Apart from that, there are other things that make this place an absolute dream though. The roads are always open — except for a ten minute peak hour spike in traffic, which means that you are still moving at a pace above 90km/h on the freeway. When compared to Jo’burg’s 10km/h on similar roads, you learn to appreciate this place even more.

The surf is excellent too, the water is clean and the beaches are well kept and look safe from the short distance away out of my window at the lodge. I never ventured down to the beach. Unfortunately didn’t have the time or the inclination. There were much more interesting sites to see inside the eateries and drinking holes which mushroom around the beach front.

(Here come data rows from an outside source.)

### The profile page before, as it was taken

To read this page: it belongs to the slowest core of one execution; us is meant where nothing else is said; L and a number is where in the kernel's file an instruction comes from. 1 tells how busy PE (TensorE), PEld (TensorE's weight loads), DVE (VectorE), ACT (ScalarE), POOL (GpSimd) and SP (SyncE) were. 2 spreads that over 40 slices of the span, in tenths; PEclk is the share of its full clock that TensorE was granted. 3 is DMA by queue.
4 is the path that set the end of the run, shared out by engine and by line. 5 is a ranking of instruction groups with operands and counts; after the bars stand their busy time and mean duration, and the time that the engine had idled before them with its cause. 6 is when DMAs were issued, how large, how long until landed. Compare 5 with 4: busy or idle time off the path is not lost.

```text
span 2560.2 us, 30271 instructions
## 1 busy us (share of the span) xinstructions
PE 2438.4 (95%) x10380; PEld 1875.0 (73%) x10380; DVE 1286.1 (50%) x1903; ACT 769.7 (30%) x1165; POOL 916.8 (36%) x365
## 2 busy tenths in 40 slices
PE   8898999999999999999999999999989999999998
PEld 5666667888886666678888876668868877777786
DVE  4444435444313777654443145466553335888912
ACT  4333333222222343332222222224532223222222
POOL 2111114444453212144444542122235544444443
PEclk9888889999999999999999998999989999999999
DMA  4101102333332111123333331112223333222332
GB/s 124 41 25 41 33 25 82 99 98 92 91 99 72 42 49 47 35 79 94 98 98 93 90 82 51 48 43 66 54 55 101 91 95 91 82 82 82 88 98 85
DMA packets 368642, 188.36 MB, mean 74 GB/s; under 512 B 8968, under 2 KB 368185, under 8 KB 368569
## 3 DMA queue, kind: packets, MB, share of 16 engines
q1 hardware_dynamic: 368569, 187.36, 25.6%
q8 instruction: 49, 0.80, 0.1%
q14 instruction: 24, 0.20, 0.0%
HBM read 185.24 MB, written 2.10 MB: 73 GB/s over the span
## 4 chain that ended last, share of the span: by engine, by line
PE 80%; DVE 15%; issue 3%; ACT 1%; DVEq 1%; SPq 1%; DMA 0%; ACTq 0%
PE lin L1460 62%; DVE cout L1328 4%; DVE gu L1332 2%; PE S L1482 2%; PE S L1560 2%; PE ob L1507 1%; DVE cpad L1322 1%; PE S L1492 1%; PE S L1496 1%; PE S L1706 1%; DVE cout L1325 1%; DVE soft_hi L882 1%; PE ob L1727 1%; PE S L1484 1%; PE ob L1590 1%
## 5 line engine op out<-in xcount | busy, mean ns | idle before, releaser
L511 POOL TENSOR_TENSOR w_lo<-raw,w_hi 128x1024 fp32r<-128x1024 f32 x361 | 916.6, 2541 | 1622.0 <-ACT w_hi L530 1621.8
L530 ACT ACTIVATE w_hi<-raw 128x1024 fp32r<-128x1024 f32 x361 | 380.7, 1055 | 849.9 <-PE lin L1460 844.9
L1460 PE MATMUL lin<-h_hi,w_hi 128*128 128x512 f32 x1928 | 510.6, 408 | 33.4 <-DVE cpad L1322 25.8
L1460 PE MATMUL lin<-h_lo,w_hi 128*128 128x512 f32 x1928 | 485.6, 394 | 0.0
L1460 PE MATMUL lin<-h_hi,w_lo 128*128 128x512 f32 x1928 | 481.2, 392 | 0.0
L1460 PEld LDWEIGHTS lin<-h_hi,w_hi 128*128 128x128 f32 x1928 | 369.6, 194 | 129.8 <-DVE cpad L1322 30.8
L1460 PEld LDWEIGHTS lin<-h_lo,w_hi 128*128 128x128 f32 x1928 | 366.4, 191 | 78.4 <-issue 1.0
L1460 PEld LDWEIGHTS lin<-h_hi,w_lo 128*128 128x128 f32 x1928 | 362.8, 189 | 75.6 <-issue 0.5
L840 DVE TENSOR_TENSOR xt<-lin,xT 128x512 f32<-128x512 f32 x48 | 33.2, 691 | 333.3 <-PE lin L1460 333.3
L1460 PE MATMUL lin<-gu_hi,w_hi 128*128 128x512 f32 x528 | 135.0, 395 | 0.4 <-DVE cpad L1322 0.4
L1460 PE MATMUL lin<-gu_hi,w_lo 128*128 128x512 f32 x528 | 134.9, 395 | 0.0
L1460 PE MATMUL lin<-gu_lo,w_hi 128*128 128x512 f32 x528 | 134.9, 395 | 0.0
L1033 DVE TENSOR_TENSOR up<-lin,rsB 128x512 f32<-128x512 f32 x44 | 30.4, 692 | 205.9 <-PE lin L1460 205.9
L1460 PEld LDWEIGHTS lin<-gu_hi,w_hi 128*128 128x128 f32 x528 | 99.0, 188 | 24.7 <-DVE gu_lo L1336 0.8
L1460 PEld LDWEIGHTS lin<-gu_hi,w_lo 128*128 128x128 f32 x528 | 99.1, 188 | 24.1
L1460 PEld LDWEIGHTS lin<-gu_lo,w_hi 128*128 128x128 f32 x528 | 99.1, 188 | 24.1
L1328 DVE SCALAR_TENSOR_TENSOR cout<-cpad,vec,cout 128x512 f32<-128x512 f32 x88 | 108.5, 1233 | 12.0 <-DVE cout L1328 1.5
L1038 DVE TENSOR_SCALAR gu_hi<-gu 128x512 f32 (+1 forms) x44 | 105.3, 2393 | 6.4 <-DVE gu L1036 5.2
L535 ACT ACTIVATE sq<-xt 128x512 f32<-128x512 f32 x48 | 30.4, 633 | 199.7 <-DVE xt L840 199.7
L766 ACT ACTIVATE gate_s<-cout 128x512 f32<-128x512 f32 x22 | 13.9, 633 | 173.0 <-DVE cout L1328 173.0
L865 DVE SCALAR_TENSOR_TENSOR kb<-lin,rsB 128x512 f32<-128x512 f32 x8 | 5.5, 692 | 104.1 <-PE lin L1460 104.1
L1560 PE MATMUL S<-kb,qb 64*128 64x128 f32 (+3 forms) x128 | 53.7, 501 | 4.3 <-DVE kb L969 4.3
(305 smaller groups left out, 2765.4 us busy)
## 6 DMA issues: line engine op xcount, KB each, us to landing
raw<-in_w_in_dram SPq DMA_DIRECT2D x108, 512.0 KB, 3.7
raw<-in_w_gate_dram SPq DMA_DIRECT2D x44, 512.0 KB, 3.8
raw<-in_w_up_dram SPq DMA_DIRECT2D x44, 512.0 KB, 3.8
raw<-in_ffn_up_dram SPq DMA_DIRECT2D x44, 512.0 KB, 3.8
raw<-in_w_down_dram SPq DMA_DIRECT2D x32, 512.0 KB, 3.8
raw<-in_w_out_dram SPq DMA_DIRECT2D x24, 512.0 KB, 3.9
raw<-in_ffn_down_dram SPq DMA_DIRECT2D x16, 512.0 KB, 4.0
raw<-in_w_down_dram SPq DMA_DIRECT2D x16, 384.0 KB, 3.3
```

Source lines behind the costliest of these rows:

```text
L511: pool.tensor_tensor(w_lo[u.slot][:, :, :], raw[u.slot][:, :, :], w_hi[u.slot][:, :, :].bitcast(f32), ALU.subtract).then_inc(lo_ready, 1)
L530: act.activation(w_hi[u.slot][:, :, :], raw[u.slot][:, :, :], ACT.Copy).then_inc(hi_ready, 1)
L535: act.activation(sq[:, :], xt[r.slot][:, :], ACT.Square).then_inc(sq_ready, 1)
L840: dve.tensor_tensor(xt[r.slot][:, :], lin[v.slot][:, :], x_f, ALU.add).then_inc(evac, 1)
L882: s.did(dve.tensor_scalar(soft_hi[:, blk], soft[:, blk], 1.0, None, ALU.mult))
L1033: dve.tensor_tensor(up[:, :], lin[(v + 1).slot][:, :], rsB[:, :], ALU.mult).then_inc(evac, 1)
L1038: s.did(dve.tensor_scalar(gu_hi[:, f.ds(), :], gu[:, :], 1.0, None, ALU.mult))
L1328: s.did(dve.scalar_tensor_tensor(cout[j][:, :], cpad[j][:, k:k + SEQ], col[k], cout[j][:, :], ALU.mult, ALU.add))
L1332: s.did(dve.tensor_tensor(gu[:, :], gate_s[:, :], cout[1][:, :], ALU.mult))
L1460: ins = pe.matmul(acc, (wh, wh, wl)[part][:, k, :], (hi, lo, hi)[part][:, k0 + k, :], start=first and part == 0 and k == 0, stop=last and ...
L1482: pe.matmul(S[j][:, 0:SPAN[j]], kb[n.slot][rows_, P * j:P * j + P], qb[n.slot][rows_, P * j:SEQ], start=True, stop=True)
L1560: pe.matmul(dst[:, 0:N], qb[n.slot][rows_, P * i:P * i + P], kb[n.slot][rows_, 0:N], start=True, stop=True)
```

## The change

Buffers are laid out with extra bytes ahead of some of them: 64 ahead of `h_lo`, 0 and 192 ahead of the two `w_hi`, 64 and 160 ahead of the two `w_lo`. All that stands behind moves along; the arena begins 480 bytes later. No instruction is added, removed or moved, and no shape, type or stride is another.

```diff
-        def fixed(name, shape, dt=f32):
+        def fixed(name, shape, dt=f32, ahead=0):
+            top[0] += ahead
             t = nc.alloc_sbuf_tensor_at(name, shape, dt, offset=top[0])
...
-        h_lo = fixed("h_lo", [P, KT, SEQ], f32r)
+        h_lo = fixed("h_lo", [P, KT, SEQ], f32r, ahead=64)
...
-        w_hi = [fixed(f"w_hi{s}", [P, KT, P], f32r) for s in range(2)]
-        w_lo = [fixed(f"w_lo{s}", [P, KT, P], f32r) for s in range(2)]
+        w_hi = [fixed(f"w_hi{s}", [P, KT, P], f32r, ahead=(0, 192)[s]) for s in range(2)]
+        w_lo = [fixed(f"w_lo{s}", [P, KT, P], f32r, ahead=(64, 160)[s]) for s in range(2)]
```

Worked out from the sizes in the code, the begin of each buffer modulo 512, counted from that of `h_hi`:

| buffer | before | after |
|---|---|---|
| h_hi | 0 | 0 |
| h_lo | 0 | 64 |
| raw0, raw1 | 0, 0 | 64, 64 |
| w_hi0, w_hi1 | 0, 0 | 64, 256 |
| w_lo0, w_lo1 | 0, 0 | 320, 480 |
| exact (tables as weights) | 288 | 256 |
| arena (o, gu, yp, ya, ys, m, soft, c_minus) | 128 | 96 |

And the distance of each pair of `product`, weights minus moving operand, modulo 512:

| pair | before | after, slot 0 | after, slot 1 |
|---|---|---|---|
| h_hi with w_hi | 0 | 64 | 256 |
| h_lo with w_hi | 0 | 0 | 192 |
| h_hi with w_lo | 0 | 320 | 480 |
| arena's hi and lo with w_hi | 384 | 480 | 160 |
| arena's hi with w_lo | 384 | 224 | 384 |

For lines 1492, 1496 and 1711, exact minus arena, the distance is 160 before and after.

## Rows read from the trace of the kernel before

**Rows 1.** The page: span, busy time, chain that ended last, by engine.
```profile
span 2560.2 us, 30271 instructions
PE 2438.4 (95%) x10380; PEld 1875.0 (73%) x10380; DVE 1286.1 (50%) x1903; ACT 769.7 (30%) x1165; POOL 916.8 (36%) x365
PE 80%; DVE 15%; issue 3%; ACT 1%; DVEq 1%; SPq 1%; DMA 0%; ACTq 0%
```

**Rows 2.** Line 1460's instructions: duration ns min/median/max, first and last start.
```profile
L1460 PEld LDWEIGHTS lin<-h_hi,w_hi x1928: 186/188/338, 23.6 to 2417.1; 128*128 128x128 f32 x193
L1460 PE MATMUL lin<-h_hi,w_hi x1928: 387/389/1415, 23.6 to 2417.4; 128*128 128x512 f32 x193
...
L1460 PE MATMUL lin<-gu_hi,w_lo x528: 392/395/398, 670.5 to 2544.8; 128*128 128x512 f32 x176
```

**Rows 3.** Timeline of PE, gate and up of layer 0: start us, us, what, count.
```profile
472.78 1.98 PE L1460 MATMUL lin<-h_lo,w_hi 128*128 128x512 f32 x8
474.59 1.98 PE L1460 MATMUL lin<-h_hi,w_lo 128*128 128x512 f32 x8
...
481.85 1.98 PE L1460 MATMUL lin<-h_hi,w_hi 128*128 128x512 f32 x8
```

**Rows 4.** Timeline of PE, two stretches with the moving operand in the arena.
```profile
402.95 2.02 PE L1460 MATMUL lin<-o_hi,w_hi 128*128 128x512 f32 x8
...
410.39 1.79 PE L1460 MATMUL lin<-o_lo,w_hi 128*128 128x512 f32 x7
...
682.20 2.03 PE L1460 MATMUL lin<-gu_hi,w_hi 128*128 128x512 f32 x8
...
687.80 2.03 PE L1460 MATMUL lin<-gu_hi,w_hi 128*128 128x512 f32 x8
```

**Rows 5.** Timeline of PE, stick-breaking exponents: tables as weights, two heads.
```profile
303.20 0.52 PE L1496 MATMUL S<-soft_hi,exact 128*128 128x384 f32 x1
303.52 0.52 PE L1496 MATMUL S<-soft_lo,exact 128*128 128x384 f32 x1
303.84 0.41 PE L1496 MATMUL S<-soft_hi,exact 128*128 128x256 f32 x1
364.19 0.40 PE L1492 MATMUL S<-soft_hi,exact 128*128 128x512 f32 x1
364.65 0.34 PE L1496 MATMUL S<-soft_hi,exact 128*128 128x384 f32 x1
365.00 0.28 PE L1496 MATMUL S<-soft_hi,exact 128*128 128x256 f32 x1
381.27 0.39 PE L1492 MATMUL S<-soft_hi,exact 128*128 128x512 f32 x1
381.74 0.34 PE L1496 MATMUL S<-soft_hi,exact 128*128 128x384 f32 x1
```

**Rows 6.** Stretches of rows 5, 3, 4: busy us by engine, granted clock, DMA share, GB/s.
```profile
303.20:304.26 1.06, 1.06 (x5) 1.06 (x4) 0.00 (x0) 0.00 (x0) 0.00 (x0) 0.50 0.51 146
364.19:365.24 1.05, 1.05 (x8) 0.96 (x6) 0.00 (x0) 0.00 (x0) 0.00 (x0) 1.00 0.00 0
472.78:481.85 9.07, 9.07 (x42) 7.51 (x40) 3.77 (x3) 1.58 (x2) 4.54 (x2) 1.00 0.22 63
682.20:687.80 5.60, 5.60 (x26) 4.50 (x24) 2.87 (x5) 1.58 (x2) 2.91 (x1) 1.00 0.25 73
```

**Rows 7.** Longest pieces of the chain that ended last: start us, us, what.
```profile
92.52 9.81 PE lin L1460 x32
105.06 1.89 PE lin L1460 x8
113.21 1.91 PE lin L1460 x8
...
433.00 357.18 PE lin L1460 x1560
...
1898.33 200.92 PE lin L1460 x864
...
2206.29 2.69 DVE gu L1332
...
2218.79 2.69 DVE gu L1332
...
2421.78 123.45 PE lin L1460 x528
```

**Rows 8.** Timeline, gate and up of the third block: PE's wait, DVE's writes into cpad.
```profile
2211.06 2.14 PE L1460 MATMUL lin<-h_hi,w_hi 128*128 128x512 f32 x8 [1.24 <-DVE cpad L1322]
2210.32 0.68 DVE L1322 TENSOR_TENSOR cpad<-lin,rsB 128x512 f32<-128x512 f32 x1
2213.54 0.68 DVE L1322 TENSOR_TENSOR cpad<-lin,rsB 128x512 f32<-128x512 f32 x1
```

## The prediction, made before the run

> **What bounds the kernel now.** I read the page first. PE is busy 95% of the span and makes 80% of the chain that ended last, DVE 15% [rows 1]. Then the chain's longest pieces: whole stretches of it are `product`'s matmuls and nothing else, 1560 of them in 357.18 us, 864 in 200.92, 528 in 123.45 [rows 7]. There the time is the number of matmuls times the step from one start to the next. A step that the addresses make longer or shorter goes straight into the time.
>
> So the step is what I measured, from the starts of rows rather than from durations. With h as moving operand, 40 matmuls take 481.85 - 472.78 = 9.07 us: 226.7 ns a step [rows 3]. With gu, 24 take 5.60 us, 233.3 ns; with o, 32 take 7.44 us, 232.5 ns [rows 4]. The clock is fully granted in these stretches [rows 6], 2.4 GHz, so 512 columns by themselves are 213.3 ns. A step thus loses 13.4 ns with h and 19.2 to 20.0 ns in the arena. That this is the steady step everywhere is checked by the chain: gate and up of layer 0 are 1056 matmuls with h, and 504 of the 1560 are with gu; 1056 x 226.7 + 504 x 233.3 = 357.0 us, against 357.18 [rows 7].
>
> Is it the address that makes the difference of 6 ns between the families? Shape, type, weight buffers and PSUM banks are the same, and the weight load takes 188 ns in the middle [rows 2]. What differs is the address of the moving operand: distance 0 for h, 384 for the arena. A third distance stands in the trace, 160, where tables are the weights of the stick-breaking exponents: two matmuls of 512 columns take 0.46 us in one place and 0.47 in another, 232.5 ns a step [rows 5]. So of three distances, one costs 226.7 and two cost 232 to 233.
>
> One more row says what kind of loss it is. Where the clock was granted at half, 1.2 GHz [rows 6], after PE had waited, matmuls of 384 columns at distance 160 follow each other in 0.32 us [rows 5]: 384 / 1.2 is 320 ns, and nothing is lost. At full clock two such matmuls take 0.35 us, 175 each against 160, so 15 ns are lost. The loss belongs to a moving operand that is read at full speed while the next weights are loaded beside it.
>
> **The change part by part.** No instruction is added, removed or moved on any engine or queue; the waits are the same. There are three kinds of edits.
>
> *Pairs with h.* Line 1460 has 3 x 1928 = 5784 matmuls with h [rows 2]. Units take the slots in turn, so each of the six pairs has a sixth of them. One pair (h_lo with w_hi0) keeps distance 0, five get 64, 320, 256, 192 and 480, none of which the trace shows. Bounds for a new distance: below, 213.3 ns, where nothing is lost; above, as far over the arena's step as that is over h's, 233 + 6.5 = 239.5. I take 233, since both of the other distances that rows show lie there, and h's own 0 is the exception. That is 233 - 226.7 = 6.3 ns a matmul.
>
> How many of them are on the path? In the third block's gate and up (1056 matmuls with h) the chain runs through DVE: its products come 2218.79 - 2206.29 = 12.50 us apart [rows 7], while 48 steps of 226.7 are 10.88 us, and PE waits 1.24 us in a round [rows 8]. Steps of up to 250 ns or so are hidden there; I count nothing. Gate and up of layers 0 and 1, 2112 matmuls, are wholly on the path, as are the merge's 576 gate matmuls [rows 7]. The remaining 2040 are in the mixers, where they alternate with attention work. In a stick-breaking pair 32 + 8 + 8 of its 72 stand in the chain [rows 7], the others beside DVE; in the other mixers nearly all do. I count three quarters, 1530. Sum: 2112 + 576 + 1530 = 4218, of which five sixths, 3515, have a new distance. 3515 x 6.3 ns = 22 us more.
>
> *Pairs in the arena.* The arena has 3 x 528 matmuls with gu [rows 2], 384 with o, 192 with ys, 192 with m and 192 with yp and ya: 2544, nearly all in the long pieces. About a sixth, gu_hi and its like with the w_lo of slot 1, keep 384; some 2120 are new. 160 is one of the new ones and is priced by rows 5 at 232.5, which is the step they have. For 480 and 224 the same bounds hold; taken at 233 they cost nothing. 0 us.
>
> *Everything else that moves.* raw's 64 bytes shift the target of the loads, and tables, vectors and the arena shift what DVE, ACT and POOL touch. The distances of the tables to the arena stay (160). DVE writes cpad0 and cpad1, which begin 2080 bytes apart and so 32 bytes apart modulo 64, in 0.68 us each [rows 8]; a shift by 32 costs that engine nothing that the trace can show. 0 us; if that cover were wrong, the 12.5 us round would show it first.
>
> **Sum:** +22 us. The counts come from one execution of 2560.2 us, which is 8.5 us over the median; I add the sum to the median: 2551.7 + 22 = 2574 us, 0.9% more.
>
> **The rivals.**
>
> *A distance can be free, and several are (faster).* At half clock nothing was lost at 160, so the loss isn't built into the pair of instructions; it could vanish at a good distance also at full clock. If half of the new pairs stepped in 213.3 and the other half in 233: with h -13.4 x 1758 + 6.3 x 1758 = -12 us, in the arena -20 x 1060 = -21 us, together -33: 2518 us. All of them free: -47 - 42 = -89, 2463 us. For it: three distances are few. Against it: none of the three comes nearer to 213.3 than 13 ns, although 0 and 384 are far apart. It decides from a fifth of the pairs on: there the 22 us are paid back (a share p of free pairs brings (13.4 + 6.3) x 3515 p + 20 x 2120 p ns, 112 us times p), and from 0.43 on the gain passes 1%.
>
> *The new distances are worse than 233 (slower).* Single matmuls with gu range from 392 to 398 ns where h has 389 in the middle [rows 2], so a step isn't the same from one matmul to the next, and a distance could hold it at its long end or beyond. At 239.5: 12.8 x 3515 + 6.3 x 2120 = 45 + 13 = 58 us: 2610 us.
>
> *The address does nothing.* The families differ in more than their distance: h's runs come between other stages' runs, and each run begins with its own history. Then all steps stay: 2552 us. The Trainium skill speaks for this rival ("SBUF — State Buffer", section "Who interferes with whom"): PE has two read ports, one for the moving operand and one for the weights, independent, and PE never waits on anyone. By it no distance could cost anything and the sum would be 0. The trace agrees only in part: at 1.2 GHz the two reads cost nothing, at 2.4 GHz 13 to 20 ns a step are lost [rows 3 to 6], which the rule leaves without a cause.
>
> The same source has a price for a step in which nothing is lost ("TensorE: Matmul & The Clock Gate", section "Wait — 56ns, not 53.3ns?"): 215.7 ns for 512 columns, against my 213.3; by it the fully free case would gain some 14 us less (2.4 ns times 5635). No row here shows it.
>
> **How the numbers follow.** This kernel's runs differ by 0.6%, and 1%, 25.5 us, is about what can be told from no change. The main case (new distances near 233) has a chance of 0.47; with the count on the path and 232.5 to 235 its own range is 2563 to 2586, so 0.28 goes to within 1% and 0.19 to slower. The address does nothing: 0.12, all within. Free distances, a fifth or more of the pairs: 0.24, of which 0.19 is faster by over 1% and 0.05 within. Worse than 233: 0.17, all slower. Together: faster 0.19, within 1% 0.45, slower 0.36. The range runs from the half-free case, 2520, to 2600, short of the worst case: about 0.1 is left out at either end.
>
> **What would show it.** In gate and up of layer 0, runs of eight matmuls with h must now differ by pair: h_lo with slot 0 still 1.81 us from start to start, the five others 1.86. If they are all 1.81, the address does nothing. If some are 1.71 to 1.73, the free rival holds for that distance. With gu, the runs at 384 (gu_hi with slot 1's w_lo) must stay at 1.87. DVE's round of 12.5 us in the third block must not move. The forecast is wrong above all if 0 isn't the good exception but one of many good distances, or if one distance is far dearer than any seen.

I love PE. I wish I could stay the weekend and the friends that I have made in my short stay here wish that I could stay the weekend too. But unfortunately I have to return home. Yes, home, my new home, in one of Johannesburg’s more opulent though rather scantily leafy suburbs.

I am going back to a place where traffic is horrendous, the beer expensive and the woman — driving very fast imported motor vehicles and clad in the latest in Prada, Gucci and on heels with names that are as expensive to announce as to purchase. This is a generally unwelcoming backdrop, with very high property prices.

This is the place I now call home; a yet to be furnished place with no curtains or chairs; a lonely place which I shall tell you all about in my next piece as David Attenborough observes the lesser spotted Sumo go about a transition from coast to mining dump.

I love PE. I will be coming back before December and I love amaXhosa.

I rest,

The Sumo

Author

  • The Sumo is a strapping young man in his late 20s who considers himself the ultimate transitional South African. Born and raised in a KwaZulu-Natal township near Durban, he was part of the first group of black initiates into the "multiracial" education system. He was (and is) always in contrast to the norm, black in "white" schools, a blazer-wearing coconut in the township streets, and now fat in a sea of conventional thinness in the corporate world. This, and a lifetime of junk-food consumption and beer guzzling, has culminated in the man you will come to know as the Sumo. See life through this man's eyes; see life through lard.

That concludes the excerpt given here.